Уильям взял из миски яблоко. Натирая его о лацкан до блеска, он сообщил:
– У нее был пламенный роман с Хэллетом Борроу. Дрейтон выгнал ее из дому, отец не желает ее видеть, а теперь Дрейтон еще и вызвал Борроу на дуэль! Просто великолепно! Такое даже в театре редко увидишь!
– А где она сейчас живет?
– Кто знает.
– Дети с ней?
– Уверен, Дрейтон оставил детей у себя, не беспокойтесь.
– И собирается рисковать жизнью? Не слишком ответственный шаг для человека, который может остаться их единственной опорой.
– Не понимаю, отчего вы так злитесь.
– Я не злюсь. Нет, злюсь, хотя и до вашего появления я уже была не в духе. Ваш вчерашний поступок…
– Погодите-ка, – сказал Уильям, подошел и сел в кресло рядом с Альвой. – Разве мы не потратили бог весть сколько денег и времени, чтобы наконец принадлежать к высшему обществу?
– Потратили, но…
– Альва, вы – одна из самых почитаемых женщин в стране. Но вы вели себя совершенно безрассудно, когда дело касалось этой служанки. Я жалею лишь о том, что не осознал всей серьезности проблемы раньше. Если даже Элис не могла вас вразумить, мне не стоило и пытаться. Но мой долг – защищать вашу честь и честь наших детей. По такой же причине Дрейтон собирается стреляться с этим хлыщом Борроу. – Уильям взял ее руку в свои. – Поймите, ведь вы… вы ангел-хранитель этого дома. И для меня вы тоже ангел. Вы умная, целеустремленная, вы помогли всей нашей семье вырасти в глазах общества. Если мне придется стреляться, чтобы защитить вашу честь, – я это сделаю. Если мне придется нанести вам оскорбление, чтобы защитить от собственной мягкосердечности, – так тому и быть.

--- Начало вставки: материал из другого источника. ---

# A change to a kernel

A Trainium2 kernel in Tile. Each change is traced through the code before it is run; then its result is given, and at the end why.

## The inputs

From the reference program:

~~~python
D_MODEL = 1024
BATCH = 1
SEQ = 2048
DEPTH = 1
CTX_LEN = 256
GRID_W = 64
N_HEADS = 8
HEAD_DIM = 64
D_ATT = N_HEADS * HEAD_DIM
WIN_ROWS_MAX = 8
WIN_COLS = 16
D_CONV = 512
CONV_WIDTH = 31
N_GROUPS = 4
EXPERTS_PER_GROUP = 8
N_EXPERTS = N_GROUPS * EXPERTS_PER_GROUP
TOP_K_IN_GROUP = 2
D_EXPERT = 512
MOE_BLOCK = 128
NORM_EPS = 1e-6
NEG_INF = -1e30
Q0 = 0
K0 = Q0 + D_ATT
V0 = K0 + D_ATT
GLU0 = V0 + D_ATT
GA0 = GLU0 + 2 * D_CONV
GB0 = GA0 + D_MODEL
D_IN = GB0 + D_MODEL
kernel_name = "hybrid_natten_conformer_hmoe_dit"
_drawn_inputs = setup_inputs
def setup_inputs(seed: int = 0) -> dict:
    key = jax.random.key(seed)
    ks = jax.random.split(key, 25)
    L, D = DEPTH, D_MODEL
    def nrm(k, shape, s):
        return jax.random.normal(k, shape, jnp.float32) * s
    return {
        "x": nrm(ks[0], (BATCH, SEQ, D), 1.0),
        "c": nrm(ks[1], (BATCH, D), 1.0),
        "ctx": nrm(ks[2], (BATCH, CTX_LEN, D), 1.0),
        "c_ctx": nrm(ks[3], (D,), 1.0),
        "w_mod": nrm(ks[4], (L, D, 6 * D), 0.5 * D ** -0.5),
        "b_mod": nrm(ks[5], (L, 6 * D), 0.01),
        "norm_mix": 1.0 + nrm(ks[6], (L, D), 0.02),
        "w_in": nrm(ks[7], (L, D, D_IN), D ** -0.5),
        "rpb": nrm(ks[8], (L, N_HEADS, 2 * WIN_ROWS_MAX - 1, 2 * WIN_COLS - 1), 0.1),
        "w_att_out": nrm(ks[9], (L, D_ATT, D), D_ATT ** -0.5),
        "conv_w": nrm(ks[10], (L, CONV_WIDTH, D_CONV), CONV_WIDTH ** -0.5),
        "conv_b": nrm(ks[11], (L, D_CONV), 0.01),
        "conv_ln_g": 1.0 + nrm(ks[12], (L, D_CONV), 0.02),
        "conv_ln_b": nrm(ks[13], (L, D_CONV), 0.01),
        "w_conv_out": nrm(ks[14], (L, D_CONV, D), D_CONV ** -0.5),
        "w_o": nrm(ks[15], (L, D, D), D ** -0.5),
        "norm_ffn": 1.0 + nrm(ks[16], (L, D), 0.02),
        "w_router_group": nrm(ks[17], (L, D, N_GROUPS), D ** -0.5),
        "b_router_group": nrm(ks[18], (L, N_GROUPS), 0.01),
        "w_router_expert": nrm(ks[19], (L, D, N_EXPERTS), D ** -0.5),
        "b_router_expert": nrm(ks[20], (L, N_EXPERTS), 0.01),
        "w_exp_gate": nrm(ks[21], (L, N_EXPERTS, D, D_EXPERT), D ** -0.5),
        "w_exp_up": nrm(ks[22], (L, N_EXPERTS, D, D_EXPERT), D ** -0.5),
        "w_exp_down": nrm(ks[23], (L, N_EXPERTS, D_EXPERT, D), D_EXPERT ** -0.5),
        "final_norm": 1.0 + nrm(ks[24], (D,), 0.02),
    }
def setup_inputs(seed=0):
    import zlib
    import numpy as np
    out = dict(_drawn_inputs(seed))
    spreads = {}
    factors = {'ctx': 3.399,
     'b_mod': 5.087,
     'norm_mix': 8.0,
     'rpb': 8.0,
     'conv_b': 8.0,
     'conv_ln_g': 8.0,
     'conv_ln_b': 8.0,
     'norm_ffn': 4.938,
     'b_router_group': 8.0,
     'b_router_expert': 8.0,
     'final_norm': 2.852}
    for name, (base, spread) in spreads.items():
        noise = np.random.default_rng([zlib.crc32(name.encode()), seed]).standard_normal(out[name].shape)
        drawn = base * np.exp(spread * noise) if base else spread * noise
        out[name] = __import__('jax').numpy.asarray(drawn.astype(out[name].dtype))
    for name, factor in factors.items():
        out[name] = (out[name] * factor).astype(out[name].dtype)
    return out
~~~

Уильям отпустил ее руку и встал.
– Завтра отправляемся в путь, – добавил он, выходя в холл. – Пойду удостоверюсь, что Максвелл уложил мои новые костюмы.
И он сбежал вниз по ступеням, оставив Альву в гулкой тишине. Легко сумел избежать ее обвинений в приставаниях к Мэри. И только что назвал ее ангелом. Своим ангелом.
Неужели это все игра?
Лондон, 27 апреля 1891 года
Милая Альва!
Кажется, я не ошибалась, когда говорила, что вряд ли почувствую какую-то радость, получив титул герцогини Манчестер. Хотя голова у меня болит не от короны, а от духовной и материальной нищеты моего супруга. Он продал почти все, чтобы оплатить свои долги, и стал завсегдатаем таких заведений, в которых уважающих себя леди днем с огнем не сыщешь.
Поэтому я перебралась в несколько потрепанный, но довольно милый дом на Грейт-Камберленд-стрит. Жизнь с его сиятельством стала совершенно невыносимой, и мы расстались навсегда. Конечно, я могла бы потерпеть еще немного – врачи подтвердили, что он умирает от чахотки, и мне ни к чему было внимание, вызванное нашим расставанием. Но мое сочувствие к нему иссякло уже давно – думаю, это произошло одновременно с уменьшением состояния моего отца и последующей потерей со стороны супруга всяческого ко мне интереса. В то время как сам Берти все еще считает меня настоящим сокровищем и жалеет, что нам не суждено быть вместе. Какая злая ирония – быть превозносимой будущим королем и отвергнутой разорившимся герцогом. И страшно, и смешно.